Sue Hamilton
Identity and Experience
Phassa In the
Majhima Nikāya passage which describes the arising of, say, visual feeling (and the form of the Pali is the same for all six senses),
phassa is said to be the combination of three things: eye, (visible) object and consciousness. This is what I have suggested should be understood as the conscious (visual) sensory event. And it is from this conscious sensory event that feeling arises. Elsewhere the way in which
phassa gives rise to agreeable, disagreeable or neutral feeling is described by means of analogy. So of agreeable feeling we read that just as when two sticks come into contact together (i.e. when there is friction between them), warmth and heat are produced, but when the two sticks are separated and kept apart, the warmth and heat dissipate and are no longer produced, in just this way agreeable feelings arise because of the appropriate
phassa and do not arise when the appropriate
phassa ceases. There is no suggestion in the text that this description refers exclusively to bodily (tactile) feelings, and the reference to contact as tactile has to be understood as meaning the coming together of any of the senses and a corresponding object. This point is stressed by the commentator on the
Brahmajāla Sutta who states that sense and object are not to be thought of as literally touching one another: rather,
phassa is what occurs when there is the appropriate coming together of the two (and
viññāṇa). A further point about the analogy of the sticks is that it raises the possibility that
phassa itself is agreeable, disagreeable or indifferent. That appropriate feelings arise from appropriate contact suggests that, say, the agreeableness of the feeling is determined at the
phassa stage of the process of the arising of the feeling.

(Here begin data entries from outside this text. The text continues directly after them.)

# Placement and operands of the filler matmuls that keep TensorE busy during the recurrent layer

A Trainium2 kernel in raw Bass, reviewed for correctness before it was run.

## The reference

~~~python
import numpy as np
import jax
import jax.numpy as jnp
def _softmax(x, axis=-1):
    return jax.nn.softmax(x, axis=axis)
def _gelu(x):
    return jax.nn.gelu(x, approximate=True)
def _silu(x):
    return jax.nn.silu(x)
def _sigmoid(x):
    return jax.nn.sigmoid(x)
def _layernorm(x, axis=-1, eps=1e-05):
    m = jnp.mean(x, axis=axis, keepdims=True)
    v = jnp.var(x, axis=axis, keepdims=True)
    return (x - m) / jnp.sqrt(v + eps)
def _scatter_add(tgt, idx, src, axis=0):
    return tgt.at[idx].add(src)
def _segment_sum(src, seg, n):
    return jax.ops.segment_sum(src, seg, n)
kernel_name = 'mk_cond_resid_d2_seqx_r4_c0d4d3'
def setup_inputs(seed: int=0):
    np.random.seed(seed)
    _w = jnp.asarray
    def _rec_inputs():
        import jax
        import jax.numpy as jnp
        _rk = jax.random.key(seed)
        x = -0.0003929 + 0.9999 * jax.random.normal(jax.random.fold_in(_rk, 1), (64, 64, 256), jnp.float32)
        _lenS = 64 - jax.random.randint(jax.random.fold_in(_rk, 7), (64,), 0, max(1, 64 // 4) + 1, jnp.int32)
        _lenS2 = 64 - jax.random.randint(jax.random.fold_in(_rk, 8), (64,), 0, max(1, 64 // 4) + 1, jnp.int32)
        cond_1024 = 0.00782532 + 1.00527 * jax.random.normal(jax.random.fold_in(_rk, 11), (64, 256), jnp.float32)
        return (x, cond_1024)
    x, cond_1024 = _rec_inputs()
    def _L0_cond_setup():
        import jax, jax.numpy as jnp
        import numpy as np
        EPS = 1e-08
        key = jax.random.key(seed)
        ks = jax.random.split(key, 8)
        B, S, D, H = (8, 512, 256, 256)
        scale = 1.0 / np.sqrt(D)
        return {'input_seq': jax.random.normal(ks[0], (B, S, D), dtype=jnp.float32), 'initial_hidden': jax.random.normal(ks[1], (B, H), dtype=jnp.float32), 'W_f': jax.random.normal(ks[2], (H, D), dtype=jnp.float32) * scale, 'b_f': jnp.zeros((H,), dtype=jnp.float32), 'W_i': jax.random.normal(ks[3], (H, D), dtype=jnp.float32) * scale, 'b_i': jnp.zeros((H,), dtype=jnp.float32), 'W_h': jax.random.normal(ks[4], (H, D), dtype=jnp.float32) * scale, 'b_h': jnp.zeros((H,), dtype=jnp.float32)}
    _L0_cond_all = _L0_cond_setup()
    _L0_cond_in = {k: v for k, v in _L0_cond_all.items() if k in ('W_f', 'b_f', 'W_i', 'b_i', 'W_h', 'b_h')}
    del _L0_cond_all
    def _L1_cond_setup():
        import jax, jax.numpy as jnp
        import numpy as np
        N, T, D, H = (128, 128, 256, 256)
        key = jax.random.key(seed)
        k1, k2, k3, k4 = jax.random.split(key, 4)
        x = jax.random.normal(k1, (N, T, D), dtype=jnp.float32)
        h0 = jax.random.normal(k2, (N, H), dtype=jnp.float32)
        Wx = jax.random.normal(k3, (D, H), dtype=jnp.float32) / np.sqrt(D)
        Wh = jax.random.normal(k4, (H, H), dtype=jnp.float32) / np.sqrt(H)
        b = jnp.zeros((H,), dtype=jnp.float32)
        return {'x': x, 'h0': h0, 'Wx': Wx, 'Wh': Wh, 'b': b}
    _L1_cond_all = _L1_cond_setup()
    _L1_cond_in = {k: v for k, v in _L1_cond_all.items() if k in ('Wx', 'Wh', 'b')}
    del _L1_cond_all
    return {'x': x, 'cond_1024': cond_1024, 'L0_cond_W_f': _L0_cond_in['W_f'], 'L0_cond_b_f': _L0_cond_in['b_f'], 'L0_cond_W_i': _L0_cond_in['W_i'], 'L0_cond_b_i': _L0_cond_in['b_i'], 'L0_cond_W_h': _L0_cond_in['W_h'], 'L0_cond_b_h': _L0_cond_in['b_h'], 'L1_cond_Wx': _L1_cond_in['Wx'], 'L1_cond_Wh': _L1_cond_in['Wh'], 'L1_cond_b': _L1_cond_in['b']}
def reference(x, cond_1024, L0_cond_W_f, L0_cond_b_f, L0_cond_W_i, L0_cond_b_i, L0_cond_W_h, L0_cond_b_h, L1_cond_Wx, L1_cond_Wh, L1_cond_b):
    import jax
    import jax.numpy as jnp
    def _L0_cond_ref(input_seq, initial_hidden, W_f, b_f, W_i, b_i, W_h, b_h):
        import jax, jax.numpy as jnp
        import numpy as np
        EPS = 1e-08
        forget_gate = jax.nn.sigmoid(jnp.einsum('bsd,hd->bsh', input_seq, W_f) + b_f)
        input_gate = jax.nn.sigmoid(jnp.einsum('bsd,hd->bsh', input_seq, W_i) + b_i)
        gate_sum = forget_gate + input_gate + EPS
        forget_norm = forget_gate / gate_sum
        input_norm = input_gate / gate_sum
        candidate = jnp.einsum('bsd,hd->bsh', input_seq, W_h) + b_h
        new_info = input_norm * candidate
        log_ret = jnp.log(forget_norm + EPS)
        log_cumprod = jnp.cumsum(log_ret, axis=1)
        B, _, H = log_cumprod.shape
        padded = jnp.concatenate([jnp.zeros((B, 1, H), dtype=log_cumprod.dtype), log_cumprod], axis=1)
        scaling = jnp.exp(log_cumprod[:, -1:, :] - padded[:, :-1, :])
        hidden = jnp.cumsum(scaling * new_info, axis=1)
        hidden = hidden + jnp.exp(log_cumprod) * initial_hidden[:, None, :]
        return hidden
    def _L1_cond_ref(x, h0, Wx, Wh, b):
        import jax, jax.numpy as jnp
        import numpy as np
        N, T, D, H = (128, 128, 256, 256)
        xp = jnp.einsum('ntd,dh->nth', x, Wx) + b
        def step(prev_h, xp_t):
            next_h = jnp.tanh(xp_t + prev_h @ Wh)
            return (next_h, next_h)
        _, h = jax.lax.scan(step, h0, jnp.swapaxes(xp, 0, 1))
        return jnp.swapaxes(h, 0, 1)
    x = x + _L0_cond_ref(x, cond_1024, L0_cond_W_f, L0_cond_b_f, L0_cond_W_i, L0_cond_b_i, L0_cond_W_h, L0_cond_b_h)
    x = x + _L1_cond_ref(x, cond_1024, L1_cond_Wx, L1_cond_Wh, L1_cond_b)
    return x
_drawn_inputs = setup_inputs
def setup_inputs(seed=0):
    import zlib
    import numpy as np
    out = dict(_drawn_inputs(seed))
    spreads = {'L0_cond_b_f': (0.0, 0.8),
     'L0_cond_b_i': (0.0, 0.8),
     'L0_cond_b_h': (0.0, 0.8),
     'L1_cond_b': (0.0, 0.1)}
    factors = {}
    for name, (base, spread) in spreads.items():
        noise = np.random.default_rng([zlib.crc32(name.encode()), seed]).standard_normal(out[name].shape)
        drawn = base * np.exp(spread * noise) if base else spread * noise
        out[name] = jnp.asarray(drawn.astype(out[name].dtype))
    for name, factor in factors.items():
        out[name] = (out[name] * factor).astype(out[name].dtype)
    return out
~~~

As we shall see in chapter III, the passage from which I have quoted a description of the arising of feeling states that as the process continues apperception and identification of the experience in question take place. I have also suggested, partly in the light of this passage but also in the light of others (which are discussed fully in chapter V) that
vedanā is not to be understood as mere feeling but that it is part of the cognitive process as a whole. It follows from this suggestion that
phassa is also a
sine qua non of the cognitive process as a whole. That this is the case is explicitly supported by some canonical passages in which
phassa is found. In the
Brahmājāla Sutta, in which the Buddha systematically refutes a wide variety of views held by Brahmans and ascetics,
phassa is stated to be involved in each and every one of the views referred. Without
phassa, the
Sutta states, none of those views would be held. All of the views arise because of continual contact in the six spheres of contact. And in the
Saṃyutta Nikāya we read that (visual) contact is defined as the meeting, coincidence, coming together of eye, visible object and consciousness. Later the passage states: "Contacted one feels, contacted one thinks, and contacted one apperceives". In a description of the five
khandhas in the
Khandha Saṃyutta of the
Saṃyutta Nikāya we read that it is from the arising of
phassa that
vedanā, saññā and samkhāra arise, and from its cessation that they cease. In the same passage,
rūpa is said to arise and cease according to the arising and cessation of food (
āhāra), and
viññāṇa arises and ceases according to the arising and cessation of
namarūpa. These differences are unsurprising if one remembers that the classification into
khandhas is an analysis rather than a prescription for the arising of the human being. What is meant, therefore, is that the body is dependent for its functioning on food; and
vedanā, saññā and samkhārā are dependent for their functioning on
phassa (which the passage has defined as the conscious sensory event).
Viññāṇa is not dependent on
phassa since
phassa involves
viññāṇa. It is, rather, dependent on
namarūpa.
Nāmarūpa is discussed in chapter VI, when it will become clearer in what sense
viññāṇa might be said to be dependent on it.
It appears from what we have seen thus far that it is reasonable to describe
phassa, which is defined as the contact which takes place when
viññāṇa, sense organ and sense object come together, as a conscious sensory event, as I have suggested.